* [Your goal]: For the listing that follows, give again exactly the lines from the one with "3. Do the twins" to the one with "5. Score path, v=0", including both.

BEGIN Extracted material

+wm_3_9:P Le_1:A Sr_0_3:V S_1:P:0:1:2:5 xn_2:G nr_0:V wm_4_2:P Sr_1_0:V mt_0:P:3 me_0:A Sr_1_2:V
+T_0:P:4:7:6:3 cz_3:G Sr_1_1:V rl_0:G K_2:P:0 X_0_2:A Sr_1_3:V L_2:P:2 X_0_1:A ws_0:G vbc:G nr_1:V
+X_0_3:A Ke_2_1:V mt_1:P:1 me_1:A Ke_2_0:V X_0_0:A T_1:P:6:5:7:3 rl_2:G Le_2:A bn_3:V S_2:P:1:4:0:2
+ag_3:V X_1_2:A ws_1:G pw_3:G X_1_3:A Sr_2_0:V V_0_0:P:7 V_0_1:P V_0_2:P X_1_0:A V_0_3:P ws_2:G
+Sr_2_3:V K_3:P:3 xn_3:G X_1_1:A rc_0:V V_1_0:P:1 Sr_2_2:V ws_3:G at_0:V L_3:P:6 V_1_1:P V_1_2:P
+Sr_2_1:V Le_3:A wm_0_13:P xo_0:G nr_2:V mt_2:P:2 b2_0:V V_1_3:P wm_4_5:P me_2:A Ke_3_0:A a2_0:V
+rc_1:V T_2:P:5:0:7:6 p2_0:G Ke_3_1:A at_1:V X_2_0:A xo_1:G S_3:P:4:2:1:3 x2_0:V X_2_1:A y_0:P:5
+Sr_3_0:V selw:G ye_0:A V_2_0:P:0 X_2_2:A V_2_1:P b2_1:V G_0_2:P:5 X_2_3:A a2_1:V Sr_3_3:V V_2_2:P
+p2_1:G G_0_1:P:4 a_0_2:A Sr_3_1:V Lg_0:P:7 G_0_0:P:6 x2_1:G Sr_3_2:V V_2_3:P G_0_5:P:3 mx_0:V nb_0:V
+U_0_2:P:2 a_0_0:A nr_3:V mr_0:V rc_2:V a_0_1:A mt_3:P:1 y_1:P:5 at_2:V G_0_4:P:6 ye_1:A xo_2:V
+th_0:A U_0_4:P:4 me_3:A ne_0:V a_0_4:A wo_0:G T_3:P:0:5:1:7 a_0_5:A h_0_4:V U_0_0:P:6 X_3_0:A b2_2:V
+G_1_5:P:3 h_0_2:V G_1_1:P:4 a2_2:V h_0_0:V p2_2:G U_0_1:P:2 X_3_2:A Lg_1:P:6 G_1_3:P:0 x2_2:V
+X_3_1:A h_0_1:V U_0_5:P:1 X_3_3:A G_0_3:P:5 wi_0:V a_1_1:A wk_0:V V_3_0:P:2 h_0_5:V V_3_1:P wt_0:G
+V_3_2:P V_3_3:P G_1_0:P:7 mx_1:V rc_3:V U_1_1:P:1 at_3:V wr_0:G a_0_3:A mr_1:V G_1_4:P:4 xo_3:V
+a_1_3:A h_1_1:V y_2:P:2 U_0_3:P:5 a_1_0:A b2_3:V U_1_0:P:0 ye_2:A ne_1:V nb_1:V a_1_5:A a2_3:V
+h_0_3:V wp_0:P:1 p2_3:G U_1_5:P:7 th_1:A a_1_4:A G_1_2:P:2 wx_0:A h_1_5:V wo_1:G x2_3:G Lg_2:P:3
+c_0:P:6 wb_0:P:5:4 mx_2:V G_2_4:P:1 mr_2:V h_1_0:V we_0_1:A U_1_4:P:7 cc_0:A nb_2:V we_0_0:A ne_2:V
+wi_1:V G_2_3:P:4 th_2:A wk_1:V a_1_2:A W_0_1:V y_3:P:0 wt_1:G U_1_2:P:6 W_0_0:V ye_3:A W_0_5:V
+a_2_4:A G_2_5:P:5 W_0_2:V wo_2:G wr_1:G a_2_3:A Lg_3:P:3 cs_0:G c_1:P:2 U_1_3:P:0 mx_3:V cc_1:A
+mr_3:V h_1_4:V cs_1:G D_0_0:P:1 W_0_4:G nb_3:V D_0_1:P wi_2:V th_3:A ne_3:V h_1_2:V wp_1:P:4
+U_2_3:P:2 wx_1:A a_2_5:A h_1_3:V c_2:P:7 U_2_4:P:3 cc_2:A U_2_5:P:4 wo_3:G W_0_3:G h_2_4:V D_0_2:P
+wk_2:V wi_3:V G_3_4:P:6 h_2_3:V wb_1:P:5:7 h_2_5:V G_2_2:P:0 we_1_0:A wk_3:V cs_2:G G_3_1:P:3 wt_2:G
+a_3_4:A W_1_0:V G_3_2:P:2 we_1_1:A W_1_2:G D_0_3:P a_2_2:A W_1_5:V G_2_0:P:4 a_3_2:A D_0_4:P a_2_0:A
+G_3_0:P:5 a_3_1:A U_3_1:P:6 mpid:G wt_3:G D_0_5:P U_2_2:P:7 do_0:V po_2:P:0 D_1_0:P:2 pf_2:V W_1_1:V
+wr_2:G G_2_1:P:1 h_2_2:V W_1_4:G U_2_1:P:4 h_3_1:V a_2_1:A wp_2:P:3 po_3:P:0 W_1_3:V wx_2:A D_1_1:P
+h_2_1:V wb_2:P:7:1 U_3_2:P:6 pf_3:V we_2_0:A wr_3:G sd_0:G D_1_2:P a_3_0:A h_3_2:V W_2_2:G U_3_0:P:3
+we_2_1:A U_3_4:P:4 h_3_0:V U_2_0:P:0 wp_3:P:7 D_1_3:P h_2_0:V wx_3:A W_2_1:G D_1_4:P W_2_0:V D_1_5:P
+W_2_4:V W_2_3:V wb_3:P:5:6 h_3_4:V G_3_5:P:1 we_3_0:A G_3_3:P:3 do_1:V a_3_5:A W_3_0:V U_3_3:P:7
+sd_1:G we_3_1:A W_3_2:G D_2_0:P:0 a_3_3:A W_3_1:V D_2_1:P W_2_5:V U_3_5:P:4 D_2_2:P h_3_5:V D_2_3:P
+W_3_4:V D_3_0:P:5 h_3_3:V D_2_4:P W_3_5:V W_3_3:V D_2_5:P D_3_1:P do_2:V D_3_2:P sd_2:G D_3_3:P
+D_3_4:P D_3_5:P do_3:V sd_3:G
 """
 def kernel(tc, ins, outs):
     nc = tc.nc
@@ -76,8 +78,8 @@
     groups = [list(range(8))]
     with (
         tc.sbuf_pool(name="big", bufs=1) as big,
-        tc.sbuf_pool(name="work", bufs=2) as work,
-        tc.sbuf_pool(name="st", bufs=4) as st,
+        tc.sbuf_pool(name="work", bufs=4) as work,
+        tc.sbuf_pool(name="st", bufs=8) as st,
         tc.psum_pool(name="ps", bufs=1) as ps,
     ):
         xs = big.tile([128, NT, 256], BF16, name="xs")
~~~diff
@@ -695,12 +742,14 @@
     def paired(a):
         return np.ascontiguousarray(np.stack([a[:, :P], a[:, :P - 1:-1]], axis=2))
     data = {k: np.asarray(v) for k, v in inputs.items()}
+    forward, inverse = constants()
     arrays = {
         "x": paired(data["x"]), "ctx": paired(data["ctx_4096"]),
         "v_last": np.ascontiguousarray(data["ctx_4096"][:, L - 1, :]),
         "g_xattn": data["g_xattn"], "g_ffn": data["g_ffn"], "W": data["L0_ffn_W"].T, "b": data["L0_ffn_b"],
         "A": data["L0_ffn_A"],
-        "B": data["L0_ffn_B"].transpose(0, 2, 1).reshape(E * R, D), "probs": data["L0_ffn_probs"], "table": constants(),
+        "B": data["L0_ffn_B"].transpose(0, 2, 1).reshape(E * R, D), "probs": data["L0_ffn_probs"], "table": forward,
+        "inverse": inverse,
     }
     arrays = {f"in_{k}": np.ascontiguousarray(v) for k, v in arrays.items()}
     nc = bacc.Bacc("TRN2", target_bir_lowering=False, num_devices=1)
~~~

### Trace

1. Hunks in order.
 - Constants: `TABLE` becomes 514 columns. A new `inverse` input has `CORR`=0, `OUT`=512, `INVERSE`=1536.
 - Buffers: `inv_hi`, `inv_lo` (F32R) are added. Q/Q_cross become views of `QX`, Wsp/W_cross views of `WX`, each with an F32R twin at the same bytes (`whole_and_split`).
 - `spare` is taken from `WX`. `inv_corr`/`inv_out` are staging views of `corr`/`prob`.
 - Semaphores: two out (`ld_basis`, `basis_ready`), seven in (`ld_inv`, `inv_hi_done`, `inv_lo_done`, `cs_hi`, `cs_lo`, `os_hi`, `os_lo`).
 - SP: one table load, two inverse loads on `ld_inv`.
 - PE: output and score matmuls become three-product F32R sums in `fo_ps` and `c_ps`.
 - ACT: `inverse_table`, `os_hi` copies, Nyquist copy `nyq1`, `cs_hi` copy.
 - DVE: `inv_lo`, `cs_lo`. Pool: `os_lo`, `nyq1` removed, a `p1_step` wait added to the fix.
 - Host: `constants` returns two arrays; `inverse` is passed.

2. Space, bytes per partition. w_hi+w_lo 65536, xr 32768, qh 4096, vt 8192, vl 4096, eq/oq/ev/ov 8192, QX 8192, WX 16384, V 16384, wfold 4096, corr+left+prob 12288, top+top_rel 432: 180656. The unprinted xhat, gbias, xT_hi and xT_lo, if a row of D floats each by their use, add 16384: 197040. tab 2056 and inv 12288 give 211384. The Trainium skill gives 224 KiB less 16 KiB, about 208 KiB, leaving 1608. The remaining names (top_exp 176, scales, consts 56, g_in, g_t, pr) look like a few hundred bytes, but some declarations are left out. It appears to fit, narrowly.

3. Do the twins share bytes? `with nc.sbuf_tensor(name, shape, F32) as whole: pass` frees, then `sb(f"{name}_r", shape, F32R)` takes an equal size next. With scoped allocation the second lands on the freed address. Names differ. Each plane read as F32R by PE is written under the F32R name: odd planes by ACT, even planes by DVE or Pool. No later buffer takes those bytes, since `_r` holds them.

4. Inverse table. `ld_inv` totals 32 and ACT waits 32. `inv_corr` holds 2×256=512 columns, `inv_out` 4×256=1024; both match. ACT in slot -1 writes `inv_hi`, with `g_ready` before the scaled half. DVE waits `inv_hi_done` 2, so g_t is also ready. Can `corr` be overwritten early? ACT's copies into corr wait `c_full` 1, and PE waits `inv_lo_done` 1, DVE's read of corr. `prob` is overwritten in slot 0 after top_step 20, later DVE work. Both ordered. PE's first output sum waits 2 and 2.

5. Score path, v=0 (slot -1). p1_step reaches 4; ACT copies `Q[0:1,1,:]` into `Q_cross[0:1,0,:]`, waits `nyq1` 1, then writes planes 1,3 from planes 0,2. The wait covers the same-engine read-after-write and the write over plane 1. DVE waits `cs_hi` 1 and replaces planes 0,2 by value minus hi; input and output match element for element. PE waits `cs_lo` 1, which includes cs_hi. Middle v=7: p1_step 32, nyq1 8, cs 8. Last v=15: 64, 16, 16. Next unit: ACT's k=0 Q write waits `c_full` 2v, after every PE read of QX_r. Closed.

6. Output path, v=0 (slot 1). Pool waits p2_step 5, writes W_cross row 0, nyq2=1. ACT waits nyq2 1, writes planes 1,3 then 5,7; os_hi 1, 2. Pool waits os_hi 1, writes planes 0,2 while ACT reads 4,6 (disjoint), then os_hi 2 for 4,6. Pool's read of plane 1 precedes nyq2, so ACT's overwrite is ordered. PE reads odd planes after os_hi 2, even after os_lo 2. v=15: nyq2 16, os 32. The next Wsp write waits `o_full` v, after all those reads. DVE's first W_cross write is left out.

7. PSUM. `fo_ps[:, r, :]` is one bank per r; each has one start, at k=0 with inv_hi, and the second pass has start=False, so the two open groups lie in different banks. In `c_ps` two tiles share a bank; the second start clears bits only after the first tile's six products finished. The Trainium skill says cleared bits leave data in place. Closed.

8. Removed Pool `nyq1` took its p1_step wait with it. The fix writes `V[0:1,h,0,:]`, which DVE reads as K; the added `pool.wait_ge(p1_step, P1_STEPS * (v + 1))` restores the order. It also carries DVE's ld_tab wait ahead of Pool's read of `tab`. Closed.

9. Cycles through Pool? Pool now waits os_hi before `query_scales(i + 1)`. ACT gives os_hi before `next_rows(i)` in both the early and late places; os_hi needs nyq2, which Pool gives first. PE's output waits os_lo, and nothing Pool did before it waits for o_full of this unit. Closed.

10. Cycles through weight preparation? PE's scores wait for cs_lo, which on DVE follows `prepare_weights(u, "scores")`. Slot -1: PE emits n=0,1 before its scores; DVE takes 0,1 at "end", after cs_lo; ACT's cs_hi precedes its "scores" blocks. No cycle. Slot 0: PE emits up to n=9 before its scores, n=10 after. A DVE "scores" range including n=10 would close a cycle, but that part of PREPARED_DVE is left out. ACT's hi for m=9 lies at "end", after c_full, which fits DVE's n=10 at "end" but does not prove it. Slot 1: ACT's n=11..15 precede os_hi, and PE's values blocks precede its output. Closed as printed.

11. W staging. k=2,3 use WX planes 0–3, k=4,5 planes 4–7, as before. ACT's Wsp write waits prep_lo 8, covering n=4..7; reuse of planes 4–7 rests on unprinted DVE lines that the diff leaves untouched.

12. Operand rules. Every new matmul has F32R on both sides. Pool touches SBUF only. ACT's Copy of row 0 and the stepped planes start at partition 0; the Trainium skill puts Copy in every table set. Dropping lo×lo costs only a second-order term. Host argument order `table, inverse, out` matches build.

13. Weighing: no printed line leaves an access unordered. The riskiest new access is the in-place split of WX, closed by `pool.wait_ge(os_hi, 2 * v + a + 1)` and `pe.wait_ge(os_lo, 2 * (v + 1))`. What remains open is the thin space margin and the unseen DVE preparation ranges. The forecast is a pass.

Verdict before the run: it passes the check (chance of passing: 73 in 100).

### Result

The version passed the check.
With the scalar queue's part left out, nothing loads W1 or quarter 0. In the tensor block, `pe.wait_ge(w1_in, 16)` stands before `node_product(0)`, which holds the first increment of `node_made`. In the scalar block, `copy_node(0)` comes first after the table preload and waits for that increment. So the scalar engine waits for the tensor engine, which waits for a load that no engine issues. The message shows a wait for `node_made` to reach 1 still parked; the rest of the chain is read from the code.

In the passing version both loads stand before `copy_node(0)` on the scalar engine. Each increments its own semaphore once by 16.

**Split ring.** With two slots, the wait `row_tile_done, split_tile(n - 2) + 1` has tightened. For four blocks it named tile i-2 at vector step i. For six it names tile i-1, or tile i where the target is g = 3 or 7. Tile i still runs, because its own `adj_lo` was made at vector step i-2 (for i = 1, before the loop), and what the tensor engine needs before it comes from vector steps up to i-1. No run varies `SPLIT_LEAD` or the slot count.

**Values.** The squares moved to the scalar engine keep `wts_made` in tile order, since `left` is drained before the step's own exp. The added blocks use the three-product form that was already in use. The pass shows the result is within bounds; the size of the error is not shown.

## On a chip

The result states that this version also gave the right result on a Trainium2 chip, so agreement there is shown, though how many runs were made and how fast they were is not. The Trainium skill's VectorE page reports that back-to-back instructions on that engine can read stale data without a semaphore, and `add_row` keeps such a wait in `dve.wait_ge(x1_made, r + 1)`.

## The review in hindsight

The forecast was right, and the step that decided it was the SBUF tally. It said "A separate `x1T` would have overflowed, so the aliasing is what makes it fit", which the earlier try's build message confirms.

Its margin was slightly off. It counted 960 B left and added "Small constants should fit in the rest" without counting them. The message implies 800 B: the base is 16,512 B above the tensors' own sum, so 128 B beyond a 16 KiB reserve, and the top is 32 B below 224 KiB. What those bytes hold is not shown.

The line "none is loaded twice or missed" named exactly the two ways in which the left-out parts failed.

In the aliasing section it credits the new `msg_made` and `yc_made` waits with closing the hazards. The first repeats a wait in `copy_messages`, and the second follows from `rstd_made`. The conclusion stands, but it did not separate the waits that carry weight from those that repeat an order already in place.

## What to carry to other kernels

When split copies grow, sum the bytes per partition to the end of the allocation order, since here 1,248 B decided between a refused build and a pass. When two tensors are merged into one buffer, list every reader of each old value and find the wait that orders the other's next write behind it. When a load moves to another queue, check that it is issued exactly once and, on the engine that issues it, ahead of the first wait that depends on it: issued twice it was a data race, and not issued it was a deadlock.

END Extracted material

* [Answer to this problem]:
3. Do the twins share bytes? `with nc.sbuf_tensor(name, shape, F32) as whole: pass` frees, then `sb(f"{name}_r", shape, F32R)` takes an equal size next. With scoped allocation the second lands on the freed address. Names differ. Each plane read as F32R by PE is written under the F32R name: odd planes by ACT, even planes by DVE or Pool. No later buffer takes those bytes, since `_r` holds them.

4. Inverse table. `ld_inv` totals 32 and ACT waits 32. `inv_corr` holds 2×256=512 columns, `inv_out` 4×256=1024; both match. ACT in slot -1 writes `inv_hi`, with `g_ready` before the scaled half. DVE waits `inv_hi_done` 2, so g_t is also ready. Can `corr` be overwritten early? ACT's copies into corr wait `c_full` 1, and PE waits `inv_lo_done` 1, DVE's read of corr. `prob` is overwritten in slot 0 after top_step 20, later DVE work. Both ordered. PE's first output sum waits 2 and 2.

5. Score path, v=0 (slot -1). p1_step reaches 4; ACT copies `Q[0:1,1,:]` into `Q_cross[0:1,0,:]`, waits `nyq1` 1, then writes planes 1,3 from planes 0,2. The wait covers the same-engine read-after-write and the write over plane 1. DVE waits `cs_hi` 1 and replaces planes 0,2 by value minus hi; input and output match element for element. PE waits `cs_lo` 1, which includes cs_hi. Middle v=7: p1_step 32, nyq1 8, cs 8. Last v=15: 64, 16, 16. Next unit: ACT's k=0 Q write waits `c_full` 2v, after every PE read of QX_r. Closed.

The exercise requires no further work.